- **Work required**: Every line with the string "goes" must be copied from the entries below.
Dataset section start
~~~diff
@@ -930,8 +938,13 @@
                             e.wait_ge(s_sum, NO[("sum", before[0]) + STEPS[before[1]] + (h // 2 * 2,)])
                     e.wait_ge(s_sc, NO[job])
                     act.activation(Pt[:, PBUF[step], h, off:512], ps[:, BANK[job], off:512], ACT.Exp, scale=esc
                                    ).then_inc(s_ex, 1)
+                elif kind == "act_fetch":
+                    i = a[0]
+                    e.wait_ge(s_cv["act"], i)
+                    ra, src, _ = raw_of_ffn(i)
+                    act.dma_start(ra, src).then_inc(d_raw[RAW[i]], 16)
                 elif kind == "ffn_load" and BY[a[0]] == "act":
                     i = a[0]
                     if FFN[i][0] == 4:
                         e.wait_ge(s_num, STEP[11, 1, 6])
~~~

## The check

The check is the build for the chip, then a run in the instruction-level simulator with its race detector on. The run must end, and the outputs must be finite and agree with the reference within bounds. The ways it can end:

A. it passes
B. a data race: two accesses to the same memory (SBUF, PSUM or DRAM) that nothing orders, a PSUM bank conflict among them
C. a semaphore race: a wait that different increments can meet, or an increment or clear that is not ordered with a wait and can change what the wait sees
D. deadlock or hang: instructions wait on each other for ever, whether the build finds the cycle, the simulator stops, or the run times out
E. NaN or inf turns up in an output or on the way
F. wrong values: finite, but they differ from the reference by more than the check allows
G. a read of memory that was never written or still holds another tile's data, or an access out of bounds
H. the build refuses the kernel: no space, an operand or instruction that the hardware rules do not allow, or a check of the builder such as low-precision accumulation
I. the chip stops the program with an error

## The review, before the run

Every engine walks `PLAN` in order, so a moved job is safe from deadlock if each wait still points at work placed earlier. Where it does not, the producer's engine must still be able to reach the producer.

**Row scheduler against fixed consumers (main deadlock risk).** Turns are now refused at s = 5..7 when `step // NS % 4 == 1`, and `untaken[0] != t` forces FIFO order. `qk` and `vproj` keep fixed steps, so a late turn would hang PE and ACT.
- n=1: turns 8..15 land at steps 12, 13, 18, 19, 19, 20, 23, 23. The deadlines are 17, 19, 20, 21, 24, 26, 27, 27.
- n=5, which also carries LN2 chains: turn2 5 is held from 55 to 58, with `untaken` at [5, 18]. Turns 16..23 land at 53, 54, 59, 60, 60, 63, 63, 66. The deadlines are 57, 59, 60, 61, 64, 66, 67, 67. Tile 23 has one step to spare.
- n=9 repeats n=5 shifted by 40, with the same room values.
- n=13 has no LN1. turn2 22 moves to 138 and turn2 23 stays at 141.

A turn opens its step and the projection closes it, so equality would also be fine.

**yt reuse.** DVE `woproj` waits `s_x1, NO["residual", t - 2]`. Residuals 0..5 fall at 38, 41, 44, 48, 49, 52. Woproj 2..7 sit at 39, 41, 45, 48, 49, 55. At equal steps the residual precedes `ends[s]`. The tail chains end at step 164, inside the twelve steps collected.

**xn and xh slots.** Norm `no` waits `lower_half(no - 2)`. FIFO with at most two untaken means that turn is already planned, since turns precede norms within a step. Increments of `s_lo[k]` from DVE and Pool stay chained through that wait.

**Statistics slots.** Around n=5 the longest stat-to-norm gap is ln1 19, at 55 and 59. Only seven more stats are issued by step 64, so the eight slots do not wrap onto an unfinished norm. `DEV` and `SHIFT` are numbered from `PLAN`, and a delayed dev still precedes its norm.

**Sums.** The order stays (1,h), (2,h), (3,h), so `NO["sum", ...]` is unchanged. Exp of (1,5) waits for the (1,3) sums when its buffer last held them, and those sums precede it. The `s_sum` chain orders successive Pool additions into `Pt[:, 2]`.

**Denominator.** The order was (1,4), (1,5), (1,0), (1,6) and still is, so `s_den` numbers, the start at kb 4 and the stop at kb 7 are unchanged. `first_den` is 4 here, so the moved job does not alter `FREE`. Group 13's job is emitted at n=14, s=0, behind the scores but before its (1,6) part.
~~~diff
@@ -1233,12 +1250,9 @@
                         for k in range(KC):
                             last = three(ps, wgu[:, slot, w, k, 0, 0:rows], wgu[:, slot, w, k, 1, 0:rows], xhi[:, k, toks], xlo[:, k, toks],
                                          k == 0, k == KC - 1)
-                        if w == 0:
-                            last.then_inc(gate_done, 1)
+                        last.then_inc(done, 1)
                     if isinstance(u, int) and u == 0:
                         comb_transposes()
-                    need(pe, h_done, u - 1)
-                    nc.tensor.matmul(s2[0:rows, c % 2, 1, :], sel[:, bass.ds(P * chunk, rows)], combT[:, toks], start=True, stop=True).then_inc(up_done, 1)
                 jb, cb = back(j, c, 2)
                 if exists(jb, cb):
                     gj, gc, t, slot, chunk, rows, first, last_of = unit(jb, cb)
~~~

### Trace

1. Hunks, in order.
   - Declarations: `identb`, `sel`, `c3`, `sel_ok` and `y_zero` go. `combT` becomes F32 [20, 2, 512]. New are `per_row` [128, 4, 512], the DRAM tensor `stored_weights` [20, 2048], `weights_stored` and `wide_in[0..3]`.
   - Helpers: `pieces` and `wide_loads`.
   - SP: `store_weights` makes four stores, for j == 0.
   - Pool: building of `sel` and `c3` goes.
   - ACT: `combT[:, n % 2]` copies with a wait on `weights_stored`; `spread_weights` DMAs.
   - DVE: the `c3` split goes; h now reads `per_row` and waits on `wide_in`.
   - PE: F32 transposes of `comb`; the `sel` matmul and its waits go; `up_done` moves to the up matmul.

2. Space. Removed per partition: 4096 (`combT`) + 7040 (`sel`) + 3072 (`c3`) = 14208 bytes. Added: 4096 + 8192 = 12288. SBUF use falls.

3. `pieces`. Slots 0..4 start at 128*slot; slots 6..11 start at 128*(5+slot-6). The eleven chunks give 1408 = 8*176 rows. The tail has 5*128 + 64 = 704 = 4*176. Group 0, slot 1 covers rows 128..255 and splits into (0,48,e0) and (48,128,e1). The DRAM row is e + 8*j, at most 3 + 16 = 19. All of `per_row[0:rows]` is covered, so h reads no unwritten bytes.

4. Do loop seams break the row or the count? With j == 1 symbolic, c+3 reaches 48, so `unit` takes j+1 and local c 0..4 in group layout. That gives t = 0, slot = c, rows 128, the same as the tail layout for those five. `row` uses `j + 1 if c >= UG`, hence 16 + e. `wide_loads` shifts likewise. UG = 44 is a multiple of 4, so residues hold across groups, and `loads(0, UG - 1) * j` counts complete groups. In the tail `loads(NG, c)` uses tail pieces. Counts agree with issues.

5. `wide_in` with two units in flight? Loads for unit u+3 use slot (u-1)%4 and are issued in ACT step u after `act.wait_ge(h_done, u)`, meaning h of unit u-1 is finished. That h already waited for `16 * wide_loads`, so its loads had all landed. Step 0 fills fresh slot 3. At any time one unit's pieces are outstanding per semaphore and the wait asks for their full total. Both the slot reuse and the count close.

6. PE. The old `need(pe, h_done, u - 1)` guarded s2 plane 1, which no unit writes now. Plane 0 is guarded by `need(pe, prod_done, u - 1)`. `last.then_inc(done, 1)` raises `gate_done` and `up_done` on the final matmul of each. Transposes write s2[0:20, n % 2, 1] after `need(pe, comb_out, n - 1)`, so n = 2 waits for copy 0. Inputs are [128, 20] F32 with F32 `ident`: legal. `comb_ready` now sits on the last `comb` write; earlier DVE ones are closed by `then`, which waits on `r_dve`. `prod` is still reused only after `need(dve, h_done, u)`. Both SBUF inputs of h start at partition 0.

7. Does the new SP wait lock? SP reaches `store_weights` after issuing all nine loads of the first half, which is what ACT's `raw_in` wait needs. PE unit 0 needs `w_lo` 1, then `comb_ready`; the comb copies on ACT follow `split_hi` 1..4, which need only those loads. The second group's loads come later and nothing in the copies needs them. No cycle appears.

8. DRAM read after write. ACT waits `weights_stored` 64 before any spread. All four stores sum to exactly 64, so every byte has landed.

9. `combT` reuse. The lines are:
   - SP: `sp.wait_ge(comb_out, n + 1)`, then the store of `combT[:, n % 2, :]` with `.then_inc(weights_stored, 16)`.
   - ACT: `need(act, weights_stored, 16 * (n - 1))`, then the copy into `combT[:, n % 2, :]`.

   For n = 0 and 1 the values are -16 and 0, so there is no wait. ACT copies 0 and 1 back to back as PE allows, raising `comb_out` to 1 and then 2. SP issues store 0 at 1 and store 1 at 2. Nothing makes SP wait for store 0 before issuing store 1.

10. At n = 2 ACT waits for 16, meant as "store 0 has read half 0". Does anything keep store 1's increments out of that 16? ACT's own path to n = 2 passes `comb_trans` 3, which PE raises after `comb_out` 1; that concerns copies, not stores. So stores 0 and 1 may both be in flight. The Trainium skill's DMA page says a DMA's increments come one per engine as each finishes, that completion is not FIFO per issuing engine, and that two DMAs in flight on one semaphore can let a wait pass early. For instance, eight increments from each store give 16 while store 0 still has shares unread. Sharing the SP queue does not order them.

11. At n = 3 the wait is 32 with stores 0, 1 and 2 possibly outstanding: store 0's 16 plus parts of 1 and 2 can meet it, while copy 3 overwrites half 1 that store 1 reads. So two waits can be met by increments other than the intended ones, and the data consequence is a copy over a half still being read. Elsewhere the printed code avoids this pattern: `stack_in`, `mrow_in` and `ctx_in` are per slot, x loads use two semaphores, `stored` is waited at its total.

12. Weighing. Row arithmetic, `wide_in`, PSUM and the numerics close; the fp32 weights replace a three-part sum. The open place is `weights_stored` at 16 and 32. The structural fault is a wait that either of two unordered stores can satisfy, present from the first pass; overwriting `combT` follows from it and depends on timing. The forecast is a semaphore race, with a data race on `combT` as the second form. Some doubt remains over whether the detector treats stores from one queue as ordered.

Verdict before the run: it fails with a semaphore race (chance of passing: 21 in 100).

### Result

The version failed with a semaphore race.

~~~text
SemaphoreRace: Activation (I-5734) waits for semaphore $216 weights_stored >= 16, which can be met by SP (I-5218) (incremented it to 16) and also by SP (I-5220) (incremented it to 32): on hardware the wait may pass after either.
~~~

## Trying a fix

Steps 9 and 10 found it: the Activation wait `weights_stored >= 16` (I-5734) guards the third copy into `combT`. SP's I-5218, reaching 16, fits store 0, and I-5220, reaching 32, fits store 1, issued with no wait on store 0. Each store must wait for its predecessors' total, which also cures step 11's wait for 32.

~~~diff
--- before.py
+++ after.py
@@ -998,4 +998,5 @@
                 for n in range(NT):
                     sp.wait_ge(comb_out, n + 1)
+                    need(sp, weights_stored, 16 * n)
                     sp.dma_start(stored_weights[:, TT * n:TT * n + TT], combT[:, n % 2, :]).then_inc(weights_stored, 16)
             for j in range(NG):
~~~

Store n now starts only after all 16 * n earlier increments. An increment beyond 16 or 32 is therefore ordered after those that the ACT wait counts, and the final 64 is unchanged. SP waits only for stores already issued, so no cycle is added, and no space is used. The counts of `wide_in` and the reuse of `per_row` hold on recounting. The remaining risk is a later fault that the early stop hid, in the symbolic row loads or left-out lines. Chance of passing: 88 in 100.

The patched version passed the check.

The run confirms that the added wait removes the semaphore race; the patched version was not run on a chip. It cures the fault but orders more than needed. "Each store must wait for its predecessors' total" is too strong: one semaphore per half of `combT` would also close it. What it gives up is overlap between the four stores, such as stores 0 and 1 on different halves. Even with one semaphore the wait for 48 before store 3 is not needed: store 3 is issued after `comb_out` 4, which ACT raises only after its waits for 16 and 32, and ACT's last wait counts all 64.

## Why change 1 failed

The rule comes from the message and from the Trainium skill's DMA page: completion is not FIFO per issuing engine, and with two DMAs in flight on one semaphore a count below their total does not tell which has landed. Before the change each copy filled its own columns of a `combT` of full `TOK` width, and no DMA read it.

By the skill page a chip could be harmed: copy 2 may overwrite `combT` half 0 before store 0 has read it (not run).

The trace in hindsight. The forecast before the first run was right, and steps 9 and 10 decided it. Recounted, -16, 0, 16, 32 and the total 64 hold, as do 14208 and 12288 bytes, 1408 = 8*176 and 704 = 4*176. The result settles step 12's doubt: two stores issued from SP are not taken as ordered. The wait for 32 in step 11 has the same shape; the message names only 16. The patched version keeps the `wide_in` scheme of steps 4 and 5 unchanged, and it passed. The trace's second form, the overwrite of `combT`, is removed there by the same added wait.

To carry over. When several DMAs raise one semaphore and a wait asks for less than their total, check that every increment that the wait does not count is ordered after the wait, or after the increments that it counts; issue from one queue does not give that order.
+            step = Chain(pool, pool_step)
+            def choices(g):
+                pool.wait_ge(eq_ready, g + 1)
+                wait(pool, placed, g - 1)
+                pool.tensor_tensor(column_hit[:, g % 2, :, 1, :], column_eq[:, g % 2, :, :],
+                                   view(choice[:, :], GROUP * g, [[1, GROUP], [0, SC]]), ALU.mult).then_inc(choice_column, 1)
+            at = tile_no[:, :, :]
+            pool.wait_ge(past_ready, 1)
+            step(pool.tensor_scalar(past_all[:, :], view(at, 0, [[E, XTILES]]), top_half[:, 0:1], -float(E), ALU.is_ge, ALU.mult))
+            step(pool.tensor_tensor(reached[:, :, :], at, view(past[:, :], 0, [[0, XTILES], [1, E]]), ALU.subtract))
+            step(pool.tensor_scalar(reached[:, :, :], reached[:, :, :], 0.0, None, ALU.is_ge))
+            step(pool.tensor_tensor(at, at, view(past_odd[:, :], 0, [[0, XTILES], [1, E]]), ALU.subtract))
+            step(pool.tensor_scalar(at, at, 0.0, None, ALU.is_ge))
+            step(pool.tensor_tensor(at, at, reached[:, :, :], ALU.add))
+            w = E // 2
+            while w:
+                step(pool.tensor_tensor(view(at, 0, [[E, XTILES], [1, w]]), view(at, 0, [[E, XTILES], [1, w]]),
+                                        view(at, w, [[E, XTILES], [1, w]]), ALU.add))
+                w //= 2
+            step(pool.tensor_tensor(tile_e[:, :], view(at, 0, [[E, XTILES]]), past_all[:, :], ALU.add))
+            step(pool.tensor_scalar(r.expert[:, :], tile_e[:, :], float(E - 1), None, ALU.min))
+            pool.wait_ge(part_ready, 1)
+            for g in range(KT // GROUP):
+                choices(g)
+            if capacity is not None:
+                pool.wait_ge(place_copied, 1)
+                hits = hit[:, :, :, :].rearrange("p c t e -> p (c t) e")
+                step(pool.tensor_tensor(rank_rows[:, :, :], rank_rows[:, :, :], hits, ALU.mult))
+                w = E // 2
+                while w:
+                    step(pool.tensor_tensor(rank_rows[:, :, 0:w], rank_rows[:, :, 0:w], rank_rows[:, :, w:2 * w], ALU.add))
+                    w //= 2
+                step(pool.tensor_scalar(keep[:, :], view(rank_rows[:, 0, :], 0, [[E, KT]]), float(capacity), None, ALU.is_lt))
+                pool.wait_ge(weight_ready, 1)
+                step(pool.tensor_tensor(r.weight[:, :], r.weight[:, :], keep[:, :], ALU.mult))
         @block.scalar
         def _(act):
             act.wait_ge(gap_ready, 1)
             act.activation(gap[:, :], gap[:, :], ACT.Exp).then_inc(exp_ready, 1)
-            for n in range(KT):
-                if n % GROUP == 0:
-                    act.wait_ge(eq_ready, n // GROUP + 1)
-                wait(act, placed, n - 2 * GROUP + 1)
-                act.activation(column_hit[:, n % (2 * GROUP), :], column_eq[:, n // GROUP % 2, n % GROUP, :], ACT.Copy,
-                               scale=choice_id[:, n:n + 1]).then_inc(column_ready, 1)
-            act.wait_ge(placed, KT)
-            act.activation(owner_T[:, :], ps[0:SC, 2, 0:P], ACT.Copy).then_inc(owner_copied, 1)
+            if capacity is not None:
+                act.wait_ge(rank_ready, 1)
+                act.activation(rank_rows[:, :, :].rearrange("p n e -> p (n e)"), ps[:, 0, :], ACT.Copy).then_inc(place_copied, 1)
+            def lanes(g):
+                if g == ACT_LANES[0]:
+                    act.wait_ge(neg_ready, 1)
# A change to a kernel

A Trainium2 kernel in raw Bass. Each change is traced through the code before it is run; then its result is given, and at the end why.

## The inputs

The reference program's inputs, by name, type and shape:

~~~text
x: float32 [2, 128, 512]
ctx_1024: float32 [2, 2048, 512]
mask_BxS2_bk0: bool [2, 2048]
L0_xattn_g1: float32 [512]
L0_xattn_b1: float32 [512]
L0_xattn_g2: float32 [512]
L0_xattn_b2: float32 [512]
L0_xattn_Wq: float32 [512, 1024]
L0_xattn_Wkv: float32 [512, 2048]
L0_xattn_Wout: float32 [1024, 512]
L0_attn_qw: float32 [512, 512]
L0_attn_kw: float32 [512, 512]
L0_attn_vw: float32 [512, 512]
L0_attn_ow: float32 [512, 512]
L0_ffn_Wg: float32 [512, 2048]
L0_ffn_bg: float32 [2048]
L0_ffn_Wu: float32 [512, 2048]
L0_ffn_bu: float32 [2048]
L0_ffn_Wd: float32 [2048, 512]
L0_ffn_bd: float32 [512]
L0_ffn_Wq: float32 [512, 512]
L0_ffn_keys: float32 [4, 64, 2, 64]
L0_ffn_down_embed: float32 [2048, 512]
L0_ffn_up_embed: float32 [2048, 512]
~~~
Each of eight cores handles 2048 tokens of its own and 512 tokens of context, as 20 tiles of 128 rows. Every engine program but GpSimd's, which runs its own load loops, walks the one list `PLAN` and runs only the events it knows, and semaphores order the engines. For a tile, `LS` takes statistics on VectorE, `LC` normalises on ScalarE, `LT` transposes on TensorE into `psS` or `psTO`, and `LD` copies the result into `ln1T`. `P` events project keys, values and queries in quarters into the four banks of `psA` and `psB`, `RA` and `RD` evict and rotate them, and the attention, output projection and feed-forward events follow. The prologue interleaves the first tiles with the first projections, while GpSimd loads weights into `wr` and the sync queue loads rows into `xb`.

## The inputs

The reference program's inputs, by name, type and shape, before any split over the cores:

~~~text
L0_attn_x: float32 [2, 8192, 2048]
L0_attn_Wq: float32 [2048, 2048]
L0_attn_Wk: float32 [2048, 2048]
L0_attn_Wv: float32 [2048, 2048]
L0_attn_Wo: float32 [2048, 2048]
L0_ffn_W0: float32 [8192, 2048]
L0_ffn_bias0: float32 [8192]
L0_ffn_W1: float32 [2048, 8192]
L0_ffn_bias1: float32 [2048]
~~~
Dataset section end
- **Task answer**:
   - Pool: building of `sel` and `c3` goes.
   - DVE: the `c3` split goes; h now reads `per_row` and waits on `wide_in`.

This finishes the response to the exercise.